Предчувствие меня не обмануло.
— Да, Шон, я воспринимаю оккупацию твоей родины как личную трагедию. Это и есть трагедия! С тех пор как Елизавета Кровавая впервые послала в Ирландию войска, минуло уже четыреста лет, наполненных угнетением и террором...
Джерри, разумеется, не может допустить, чтобы его жена сделала столь серьезную методологическую ошибку, и спешит принять участие в разговоре.
— Ты, Шон, наверняка знаешь, что британцы пришли на нашу землю с графом Пемброкским по прозвищу Крепкий Лук еще в двенадцатом веке, так что на самом деле оккупация продолжается уже восемьсот лет, — говорит он.
Трахнутый тоже не прочь внести свою лепту в дело воспитания молодого поколения:
— Только подумай, Шон, восемьсот лет!.. Вот почему мы должны и дальше сражаться с упрямыми ольстерскими протестантами, которые до того обожают британцев, что не позволяют своим католическим братьям воссоединиться с ирландцами из южной части страны.
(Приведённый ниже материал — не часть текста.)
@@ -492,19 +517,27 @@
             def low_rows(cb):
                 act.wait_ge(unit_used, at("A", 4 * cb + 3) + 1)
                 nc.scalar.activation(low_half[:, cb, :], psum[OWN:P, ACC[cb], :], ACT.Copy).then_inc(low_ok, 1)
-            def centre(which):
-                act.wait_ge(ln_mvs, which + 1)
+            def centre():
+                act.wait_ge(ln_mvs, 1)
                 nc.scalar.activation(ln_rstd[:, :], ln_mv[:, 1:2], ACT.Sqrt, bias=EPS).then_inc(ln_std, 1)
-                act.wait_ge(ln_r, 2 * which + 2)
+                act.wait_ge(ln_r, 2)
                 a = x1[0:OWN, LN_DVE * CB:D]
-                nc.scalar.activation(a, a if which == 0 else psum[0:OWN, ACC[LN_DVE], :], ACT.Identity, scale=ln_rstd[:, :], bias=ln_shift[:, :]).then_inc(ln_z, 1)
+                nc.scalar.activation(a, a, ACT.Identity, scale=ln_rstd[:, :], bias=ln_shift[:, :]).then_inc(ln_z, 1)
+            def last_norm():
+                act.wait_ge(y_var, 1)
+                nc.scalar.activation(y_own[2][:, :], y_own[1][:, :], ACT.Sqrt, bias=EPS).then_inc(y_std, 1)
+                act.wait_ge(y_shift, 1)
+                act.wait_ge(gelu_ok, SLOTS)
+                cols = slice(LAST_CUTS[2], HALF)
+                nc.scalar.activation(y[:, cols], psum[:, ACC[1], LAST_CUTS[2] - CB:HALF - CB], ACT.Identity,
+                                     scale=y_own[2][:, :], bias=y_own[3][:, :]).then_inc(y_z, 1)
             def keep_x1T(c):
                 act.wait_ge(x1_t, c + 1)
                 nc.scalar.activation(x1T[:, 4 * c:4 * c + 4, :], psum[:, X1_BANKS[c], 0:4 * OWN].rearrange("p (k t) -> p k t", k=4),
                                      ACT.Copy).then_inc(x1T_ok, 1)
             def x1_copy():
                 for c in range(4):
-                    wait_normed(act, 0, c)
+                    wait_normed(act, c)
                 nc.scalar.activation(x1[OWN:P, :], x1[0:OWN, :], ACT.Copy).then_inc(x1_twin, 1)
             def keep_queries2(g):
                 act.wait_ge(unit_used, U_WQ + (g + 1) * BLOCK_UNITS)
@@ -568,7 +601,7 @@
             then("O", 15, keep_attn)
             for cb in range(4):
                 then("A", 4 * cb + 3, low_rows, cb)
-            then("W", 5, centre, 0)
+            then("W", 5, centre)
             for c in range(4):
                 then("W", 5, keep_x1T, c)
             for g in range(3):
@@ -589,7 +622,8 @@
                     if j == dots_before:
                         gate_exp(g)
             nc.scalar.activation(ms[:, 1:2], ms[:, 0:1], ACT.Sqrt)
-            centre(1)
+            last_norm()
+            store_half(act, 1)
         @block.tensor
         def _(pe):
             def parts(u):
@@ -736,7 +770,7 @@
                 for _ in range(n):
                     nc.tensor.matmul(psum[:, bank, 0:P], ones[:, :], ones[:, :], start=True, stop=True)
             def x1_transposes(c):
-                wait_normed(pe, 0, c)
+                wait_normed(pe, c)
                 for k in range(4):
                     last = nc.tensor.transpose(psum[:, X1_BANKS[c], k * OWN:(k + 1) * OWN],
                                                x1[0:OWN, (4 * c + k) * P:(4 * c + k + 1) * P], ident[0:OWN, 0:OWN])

Мы не раз говорили им, что готовы раскрыть им свои объятия, и даже поместили их оранжевый ордер на наш флаг, но... Они не такие, как мы, Шон, и у них нет ни настоящей культуры, ни гордости, ни чести. И когда им предоставилась возможность прислушаться к голосу разума и сделать правильный выбор, ни они, ни их хозяева в Лондоне не пожелали уступить. Вот почему теперь нам приходится решать проблему силой, Шон. Настало время силы, время борьбы.